MIT researchers have developed a hybrid modeling approach—combining physics-based simulations with machine learning—to better predict how a tokamak’s plasma behaves during shutdowns (aka “rampdowns”). The goal: avoid damaging disruptions and make fusion reactors more reliable.
What’s the problem?
- Tokamaks are donut-shaped fusion devices that confine ultra-hot plasma using strong magnetic fields.
- When plasma becomes unstable, operators must ramp down the current. But that process itself can trigger further instabilities that damage reactor walls.
- As fusion machines scale up, safely managing these transitions becomes more critical.
The new method
- The MIT team built a model that fuses (pun intended) neural networks with physics-based plasma dynamics simulations.
- Rather than relying purely on large data sets (which are costly and hard to get), their approach uses a relatively small number of tokamak experiments to train the model.
- They used data from Switzerland’s TCV tokamak (Swiss Plasma Center / EPFL) for training and validation.
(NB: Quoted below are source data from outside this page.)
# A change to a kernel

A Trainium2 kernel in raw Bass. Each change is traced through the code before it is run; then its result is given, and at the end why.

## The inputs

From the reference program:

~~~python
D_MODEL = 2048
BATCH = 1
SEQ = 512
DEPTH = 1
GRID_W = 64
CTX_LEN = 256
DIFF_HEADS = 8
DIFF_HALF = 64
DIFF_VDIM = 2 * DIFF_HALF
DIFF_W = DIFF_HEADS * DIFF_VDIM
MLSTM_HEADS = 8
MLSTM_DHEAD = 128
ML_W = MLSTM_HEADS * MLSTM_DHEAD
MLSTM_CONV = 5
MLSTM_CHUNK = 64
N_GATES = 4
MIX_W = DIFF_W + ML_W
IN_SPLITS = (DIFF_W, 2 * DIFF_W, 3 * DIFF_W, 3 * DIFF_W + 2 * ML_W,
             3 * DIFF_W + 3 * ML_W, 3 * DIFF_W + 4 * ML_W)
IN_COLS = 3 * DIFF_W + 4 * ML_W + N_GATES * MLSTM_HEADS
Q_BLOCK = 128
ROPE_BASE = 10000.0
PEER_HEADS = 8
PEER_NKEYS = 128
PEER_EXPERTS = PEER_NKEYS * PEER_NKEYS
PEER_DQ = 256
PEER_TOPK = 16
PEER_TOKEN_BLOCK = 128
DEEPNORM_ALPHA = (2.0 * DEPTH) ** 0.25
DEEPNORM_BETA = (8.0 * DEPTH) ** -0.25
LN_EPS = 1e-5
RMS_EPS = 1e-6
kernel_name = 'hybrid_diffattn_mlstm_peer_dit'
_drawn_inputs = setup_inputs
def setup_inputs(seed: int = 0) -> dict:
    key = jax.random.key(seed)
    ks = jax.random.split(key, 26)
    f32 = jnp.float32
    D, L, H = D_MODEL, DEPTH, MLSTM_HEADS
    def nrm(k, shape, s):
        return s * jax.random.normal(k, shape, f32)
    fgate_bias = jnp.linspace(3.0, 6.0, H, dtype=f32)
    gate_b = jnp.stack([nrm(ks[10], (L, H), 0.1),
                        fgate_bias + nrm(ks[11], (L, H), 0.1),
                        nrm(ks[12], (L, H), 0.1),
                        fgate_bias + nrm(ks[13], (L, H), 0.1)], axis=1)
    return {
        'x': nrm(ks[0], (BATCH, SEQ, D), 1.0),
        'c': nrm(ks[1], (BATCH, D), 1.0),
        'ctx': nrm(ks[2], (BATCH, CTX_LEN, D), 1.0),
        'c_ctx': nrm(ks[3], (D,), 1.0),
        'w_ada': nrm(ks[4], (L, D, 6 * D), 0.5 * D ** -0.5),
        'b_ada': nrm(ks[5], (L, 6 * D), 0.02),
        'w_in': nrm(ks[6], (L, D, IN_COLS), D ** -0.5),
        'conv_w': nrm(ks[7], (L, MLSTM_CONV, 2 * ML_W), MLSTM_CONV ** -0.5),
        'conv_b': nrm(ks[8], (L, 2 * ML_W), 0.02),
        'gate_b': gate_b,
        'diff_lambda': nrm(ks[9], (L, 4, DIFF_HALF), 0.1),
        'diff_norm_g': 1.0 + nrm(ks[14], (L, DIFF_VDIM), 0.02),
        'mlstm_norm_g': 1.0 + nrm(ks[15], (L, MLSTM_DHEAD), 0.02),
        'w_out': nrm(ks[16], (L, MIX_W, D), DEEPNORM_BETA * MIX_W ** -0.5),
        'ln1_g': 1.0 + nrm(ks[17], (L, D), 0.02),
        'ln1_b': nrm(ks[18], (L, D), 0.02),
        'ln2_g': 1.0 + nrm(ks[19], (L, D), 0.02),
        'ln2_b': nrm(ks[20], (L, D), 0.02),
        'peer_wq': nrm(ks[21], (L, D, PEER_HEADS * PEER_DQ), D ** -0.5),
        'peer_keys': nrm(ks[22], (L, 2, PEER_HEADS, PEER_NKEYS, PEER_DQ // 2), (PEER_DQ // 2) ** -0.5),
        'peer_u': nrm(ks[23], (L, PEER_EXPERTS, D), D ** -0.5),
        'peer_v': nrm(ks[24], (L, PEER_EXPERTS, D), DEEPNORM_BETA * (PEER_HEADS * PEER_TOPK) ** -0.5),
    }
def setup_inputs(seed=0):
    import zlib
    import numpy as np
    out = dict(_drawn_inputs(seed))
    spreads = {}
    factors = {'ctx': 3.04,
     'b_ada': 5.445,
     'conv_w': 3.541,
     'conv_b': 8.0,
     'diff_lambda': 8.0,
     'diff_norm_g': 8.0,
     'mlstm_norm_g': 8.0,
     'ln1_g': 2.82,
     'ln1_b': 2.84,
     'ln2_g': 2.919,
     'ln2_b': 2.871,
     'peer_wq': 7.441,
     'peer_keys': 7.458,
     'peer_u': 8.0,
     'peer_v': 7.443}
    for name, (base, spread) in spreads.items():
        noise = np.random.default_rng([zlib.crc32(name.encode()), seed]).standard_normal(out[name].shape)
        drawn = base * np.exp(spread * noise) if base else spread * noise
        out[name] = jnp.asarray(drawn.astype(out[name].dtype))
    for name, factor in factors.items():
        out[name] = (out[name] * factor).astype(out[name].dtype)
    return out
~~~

- Their algorithm can translate predictions into “trajectories” or control instructions (e.g. adjusting magnets or temperature) to guide the plasma safely and swiftly down.
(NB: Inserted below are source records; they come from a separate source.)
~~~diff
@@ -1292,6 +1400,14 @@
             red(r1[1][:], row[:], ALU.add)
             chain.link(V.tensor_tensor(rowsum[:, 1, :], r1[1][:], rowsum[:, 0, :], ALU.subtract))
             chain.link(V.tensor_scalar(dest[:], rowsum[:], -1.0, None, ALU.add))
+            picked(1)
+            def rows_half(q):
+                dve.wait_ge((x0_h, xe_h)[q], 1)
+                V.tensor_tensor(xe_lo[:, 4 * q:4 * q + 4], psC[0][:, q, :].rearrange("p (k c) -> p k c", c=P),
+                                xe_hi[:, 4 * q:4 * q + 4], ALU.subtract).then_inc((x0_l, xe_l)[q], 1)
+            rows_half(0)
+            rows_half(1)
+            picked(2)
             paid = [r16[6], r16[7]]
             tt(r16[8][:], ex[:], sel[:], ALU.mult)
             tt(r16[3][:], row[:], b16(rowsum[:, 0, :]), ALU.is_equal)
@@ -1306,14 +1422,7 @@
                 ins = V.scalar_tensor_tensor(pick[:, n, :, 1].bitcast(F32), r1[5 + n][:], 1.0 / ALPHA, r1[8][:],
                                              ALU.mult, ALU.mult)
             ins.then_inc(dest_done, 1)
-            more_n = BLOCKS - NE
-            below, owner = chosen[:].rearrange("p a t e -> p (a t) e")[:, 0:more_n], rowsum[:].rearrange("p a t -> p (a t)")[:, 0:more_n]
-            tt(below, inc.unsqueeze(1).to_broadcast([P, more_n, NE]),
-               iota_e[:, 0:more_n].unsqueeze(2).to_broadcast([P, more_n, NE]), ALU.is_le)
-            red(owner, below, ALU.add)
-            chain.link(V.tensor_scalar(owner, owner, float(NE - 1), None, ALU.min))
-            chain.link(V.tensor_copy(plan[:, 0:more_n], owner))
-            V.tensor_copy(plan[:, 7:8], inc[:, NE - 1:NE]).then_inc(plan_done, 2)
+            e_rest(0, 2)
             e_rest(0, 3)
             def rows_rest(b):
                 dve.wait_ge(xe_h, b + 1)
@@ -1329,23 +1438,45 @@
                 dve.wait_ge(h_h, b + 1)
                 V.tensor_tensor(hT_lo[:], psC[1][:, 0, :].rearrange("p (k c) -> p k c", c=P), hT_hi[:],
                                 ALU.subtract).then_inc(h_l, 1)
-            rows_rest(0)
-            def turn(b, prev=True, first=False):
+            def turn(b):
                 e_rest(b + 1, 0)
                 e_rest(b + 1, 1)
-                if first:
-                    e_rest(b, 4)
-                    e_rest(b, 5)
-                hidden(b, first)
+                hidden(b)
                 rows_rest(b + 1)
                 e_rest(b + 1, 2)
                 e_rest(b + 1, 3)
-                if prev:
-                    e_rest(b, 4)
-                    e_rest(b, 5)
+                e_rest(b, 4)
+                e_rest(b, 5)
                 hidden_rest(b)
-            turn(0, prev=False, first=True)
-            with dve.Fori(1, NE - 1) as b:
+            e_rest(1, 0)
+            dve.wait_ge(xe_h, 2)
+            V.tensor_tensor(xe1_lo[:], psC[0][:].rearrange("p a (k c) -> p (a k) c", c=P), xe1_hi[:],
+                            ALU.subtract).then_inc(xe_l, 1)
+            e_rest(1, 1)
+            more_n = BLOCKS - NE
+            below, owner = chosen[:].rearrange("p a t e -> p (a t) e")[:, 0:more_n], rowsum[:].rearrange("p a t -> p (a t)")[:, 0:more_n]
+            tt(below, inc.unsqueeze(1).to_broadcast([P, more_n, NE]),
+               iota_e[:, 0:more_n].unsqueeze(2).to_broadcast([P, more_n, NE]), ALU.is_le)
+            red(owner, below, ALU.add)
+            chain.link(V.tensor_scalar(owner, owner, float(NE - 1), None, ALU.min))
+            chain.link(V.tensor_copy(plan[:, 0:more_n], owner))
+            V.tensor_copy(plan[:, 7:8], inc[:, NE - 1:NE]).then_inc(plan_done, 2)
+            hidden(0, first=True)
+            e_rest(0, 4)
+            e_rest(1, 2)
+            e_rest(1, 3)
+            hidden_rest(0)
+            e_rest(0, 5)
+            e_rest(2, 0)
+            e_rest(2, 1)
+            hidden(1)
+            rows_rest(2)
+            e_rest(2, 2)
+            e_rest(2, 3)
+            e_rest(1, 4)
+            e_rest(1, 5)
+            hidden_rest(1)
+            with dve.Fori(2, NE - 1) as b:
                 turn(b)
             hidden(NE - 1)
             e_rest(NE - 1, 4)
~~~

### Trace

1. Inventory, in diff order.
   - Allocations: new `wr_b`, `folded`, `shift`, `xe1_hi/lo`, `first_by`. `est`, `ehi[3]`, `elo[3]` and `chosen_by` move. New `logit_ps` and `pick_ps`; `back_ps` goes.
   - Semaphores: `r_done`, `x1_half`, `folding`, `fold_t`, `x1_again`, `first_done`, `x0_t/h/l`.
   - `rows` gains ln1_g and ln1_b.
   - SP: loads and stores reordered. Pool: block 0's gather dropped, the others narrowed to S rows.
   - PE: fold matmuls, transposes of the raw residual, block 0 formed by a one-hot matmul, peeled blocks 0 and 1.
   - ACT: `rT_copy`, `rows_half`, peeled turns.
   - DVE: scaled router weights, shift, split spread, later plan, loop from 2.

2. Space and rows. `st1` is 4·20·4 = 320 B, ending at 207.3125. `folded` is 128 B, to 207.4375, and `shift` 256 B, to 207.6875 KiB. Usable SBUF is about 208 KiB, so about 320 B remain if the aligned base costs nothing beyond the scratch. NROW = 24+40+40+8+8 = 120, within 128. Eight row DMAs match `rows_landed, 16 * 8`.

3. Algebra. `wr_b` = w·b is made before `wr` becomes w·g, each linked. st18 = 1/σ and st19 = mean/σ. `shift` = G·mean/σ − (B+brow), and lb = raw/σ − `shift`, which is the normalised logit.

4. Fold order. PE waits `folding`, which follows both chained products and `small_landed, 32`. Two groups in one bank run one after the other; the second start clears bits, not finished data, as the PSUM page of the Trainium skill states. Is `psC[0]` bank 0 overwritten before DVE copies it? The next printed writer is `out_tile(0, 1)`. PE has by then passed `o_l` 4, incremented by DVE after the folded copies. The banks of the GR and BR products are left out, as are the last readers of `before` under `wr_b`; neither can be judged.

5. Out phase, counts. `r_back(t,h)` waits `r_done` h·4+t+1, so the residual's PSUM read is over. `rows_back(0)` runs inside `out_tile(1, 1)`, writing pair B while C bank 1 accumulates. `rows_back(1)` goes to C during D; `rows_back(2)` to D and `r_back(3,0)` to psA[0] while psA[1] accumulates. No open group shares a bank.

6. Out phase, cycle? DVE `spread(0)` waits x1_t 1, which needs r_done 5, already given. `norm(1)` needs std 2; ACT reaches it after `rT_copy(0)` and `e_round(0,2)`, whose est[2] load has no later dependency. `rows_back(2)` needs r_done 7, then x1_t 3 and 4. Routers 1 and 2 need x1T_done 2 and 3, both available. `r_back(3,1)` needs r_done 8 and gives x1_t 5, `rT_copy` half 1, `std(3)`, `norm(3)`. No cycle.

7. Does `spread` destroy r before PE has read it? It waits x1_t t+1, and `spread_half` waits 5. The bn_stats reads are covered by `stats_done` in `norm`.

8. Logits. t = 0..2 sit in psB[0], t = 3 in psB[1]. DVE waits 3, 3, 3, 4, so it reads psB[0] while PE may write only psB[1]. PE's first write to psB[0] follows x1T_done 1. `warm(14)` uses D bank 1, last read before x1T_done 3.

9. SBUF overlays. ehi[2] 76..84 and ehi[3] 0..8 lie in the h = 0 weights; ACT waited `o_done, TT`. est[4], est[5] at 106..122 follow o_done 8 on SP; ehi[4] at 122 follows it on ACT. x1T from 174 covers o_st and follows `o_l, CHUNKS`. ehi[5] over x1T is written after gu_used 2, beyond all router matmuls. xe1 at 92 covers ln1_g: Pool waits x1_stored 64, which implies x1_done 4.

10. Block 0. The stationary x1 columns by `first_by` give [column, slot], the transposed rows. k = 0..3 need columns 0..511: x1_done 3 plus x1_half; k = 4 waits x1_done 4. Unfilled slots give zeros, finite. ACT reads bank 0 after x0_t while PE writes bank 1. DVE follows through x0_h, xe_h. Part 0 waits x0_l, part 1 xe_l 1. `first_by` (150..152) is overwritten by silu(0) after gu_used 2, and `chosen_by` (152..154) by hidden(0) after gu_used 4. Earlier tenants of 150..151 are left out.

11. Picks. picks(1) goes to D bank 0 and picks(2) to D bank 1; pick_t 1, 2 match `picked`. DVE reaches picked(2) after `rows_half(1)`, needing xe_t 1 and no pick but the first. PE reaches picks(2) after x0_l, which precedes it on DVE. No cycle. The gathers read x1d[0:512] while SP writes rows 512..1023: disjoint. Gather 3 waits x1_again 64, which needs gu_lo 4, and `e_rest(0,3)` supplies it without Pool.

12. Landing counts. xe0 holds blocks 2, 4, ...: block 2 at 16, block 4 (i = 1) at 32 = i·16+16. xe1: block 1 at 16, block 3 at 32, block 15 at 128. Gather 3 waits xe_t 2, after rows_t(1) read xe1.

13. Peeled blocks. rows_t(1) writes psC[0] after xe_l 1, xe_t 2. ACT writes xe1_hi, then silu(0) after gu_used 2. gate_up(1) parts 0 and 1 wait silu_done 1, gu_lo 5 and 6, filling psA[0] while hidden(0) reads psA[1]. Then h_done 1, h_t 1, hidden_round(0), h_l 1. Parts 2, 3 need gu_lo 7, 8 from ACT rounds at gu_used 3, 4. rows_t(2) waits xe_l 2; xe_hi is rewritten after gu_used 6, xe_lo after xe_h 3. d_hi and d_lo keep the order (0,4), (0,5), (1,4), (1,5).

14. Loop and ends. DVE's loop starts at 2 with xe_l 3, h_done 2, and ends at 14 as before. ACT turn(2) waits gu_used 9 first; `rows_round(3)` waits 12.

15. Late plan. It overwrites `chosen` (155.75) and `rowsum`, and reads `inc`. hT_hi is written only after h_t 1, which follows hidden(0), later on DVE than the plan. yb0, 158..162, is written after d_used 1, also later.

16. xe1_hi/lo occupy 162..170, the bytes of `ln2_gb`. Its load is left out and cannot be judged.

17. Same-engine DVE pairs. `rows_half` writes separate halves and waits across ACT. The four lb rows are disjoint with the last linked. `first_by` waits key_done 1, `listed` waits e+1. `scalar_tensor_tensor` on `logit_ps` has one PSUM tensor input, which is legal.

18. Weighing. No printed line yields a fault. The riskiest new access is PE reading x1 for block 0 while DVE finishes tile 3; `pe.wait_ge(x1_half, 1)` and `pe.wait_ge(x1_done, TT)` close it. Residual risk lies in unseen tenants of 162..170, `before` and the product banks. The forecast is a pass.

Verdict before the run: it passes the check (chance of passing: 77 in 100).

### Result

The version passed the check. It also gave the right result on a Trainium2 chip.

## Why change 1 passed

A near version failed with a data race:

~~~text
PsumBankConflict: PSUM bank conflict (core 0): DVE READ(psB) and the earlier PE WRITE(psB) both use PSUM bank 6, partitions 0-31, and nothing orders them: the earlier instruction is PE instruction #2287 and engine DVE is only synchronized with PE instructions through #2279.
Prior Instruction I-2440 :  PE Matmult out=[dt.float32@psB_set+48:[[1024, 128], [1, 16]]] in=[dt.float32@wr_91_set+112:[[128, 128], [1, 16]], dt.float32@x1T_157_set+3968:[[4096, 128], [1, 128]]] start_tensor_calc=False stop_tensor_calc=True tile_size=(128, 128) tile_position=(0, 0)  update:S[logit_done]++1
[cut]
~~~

Key findings & implications
- The model achieved high accuracy even with limited data, which is promising since experimental runs are expensive.
- In tests, the control trajectories produced by this method managed rampdowns more smoothly and with fewer disruptions compared to standard approaches.
- The technique could make future fusion reactors more robust, reducing downtime and costly repairs.
- The research supports efforts by MIT spinout Commonwealth Fusion Systems (CFS), which aims to build a compact, net-energy tokamak called SPARC. The model could be incorporated to enhance safety and reliability.